Doubled Geometry and T-Folds

TL;DR

Hull develops a duality-covariant framework for string theory by doubling torus fibers to form a target space with $T^{2d}$ fibers and an $O(d,d;\mathbb{Z})$ structure. A self-duality constraint is imposed, implemented via gauging of half the currents, to recover the conventional sigma-model on patches while preserving T-duality as a symmetry; a compensating topological term ensures equivalence at arbitrary genus and yields a duality-consistent dilaton. The formalism naturally handles T-folds, where transition functions include T-dualities, and extends to supersymmetry and a fully doubled base, connecting to generalised geometry and its limitations. Overall, the paper provides a rigorous quantum-mechanical basis for doubled geometry and its application to non-geometric backgrounds, with implications for modular invariance, dilaton dynamics, and broader generalisations of string geometry.

Abstract

The doubled formulation of string theory, which is T-duality covariant and enlarges spacetime with extra coordinates conjugate to winding number, is reformulated and its geometric and topological features examined.
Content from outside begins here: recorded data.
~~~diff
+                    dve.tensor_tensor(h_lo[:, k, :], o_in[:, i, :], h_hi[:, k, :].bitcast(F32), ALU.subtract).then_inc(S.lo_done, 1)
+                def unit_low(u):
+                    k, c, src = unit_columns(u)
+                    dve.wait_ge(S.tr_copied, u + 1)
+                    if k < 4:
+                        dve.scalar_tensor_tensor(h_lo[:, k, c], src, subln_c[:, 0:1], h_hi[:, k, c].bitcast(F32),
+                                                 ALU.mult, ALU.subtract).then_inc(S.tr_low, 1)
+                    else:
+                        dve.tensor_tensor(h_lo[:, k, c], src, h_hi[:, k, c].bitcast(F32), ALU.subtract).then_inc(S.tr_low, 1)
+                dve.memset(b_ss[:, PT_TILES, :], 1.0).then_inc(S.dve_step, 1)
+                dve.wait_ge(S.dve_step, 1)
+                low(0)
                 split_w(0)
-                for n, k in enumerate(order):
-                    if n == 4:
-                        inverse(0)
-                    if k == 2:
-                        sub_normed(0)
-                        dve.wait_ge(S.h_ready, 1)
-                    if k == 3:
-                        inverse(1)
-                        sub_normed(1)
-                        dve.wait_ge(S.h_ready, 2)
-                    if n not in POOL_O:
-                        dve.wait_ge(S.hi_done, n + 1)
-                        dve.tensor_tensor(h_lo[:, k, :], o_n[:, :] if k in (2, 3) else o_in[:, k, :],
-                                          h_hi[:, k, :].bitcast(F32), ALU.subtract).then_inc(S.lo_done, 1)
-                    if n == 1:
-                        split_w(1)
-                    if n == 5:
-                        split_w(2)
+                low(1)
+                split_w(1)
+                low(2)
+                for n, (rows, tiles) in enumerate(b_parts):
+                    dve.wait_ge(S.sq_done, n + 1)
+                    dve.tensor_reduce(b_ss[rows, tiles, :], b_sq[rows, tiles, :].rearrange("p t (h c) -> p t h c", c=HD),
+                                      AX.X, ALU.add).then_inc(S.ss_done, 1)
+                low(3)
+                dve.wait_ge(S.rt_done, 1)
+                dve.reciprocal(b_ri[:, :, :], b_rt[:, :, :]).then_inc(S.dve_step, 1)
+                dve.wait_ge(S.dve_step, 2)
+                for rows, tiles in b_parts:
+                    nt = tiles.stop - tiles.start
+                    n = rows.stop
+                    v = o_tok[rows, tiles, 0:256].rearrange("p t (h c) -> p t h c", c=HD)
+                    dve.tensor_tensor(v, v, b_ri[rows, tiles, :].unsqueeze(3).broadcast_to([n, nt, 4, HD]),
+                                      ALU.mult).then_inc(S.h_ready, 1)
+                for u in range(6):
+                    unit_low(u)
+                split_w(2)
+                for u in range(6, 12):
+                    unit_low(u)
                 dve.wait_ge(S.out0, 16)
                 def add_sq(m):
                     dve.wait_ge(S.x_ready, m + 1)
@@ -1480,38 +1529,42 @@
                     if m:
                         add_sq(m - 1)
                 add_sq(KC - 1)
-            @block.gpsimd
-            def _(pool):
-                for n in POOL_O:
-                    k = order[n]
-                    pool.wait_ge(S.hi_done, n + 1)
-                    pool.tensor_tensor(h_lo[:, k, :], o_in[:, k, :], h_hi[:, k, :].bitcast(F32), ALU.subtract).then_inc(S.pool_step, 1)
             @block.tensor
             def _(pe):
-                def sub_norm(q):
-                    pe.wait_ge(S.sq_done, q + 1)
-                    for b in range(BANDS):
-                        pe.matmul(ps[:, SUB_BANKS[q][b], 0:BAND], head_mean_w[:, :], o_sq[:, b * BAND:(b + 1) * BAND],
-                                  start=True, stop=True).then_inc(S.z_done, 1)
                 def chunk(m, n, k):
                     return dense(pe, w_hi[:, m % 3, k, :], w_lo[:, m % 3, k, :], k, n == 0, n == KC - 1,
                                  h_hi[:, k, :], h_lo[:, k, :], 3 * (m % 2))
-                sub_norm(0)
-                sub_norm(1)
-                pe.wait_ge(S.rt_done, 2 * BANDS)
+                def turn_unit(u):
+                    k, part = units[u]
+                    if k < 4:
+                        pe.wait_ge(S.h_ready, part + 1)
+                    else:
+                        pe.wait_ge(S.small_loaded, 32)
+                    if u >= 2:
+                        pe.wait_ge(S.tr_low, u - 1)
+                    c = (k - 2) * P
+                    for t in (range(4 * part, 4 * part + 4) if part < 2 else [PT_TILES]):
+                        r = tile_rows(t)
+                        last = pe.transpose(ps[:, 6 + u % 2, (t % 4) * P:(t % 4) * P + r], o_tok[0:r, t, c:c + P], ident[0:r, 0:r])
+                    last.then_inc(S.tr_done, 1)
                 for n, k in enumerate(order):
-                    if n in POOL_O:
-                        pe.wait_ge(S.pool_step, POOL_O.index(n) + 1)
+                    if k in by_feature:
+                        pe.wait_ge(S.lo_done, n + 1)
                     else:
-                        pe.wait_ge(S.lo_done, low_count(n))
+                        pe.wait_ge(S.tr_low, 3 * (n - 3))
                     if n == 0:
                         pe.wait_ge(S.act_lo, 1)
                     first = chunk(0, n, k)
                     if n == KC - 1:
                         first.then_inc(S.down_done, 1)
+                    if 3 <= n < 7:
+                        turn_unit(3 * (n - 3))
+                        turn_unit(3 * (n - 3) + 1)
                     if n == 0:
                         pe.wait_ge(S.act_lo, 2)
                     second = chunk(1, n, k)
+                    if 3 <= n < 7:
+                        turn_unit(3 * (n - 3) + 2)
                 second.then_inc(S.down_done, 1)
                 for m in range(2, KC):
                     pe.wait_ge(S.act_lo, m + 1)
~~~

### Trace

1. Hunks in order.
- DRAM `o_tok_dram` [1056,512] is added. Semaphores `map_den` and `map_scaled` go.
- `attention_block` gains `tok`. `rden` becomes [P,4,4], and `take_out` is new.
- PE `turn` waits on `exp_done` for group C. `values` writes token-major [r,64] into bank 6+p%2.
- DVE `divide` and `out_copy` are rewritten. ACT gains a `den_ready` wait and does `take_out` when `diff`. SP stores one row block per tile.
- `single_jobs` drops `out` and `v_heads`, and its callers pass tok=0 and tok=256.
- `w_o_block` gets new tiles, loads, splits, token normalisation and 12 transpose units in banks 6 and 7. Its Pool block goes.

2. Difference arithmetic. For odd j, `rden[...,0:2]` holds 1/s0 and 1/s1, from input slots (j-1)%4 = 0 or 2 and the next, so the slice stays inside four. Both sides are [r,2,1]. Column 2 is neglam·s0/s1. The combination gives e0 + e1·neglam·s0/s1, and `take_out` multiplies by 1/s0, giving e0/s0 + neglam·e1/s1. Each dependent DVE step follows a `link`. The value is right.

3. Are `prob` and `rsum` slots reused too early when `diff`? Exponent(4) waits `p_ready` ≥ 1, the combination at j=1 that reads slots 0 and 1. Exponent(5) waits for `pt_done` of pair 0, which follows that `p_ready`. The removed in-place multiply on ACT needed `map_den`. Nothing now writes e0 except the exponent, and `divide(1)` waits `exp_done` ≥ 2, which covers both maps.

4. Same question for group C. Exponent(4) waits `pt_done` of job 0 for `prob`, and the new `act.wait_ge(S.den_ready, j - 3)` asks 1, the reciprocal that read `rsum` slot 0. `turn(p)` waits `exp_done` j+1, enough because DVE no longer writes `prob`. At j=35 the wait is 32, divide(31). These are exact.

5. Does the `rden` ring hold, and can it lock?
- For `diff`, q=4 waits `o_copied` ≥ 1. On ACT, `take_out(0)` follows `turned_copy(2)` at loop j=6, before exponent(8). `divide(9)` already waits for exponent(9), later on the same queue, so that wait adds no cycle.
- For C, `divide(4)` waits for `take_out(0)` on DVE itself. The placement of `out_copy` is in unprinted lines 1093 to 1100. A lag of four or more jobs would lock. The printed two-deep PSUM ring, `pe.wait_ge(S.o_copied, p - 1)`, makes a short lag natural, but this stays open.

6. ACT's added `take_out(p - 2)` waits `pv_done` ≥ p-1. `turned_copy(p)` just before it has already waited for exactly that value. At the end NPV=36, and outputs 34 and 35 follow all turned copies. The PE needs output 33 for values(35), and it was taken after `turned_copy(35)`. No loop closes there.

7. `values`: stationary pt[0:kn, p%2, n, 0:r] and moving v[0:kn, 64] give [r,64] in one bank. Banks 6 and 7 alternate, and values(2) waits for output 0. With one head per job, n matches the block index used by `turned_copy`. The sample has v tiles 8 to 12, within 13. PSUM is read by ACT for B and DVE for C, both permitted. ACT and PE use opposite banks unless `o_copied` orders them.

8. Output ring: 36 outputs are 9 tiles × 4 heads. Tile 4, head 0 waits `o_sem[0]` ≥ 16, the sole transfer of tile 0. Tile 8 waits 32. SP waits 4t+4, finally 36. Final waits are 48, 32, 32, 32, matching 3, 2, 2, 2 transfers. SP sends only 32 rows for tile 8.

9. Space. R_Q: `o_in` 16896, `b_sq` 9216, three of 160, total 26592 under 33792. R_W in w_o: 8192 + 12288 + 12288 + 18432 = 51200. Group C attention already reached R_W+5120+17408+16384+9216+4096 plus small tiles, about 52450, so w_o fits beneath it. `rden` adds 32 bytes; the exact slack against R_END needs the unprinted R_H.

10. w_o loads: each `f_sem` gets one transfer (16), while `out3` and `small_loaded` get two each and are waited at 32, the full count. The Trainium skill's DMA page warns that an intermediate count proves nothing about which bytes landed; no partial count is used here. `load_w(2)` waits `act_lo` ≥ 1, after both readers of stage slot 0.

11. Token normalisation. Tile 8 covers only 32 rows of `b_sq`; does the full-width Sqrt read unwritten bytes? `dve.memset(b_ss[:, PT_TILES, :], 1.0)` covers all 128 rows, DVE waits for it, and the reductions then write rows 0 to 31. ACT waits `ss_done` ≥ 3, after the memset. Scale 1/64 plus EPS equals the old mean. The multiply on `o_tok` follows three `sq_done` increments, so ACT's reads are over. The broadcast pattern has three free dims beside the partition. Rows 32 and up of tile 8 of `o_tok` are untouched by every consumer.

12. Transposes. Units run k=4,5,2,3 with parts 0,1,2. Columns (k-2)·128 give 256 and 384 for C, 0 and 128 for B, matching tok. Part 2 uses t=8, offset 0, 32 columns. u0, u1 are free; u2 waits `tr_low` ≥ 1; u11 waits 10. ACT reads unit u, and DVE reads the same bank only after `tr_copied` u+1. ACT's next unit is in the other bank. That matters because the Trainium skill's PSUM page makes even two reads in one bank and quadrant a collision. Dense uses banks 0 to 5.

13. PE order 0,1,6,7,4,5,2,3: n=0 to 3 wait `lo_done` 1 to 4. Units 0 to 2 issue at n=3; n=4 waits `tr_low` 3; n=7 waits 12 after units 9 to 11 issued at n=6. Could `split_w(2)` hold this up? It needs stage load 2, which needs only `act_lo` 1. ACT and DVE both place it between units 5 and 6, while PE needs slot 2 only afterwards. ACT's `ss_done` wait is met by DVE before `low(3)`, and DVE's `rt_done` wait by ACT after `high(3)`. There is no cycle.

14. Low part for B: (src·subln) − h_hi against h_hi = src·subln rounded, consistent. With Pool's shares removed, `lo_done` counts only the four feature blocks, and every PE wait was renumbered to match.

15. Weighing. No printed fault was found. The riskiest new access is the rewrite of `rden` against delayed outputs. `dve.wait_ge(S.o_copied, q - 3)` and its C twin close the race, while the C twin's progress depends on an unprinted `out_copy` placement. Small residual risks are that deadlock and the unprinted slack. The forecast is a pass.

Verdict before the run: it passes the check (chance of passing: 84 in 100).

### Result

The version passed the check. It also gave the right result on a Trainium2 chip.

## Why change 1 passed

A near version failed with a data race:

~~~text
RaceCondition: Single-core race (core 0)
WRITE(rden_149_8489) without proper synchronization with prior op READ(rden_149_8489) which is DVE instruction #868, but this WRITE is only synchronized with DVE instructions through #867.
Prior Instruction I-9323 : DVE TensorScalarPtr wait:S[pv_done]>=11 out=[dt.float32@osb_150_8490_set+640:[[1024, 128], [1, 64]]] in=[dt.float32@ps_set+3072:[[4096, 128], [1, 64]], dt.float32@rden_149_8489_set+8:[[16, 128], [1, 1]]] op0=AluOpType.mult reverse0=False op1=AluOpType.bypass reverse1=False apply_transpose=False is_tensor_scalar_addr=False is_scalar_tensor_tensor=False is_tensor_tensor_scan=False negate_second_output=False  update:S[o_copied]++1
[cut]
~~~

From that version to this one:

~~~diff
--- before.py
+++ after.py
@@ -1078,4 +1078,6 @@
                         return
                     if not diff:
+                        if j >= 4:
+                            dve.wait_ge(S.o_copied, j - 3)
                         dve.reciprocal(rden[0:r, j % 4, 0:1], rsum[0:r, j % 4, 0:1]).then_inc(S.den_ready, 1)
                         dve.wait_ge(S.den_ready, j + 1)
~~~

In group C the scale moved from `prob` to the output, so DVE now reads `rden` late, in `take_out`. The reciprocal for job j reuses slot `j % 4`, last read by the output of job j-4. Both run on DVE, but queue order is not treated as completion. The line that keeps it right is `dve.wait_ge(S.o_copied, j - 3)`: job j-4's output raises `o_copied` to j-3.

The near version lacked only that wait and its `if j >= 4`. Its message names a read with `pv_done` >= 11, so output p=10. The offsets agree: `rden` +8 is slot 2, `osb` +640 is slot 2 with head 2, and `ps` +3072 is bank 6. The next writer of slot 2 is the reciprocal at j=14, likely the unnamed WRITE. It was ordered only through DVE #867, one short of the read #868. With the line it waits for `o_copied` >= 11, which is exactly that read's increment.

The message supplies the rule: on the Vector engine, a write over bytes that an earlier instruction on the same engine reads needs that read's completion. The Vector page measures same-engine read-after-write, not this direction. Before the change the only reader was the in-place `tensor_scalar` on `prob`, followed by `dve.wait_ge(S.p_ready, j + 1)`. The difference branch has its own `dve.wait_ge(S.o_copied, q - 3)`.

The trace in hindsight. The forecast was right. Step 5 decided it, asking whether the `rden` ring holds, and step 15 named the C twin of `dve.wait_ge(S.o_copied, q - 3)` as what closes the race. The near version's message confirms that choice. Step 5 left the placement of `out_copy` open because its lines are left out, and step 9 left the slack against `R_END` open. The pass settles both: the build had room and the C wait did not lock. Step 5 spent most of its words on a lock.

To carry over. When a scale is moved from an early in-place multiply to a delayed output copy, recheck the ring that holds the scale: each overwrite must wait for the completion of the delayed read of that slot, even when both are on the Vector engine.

It is used to formulate string theory in T-fold backgrounds with T-duality transition functions and a quantum implementation of the constraints of the doubled formalism is presented. This establishes the quantum equivalence to the usual sigma-model formalism for world-sheets of arbitrary genus, provided a topological term is added to the action. The quantisation involves a local choice of polarisation, but the results are independent of this. The natural dilaton of the doubled formalism is duality-invariant and so T-duality is a perturbative symmetry for the perturbation theory in the corresponding coupling constant. It is shown how this dilaton is related to the dilaton of the conventional sigma-model which does transform under T-duality. The generalisation of the doubled formalism to the superstring is given and shown to be equivalent to the usual formulation. Finally, the formalism is generalised to one in which the whole spacetime is doubled.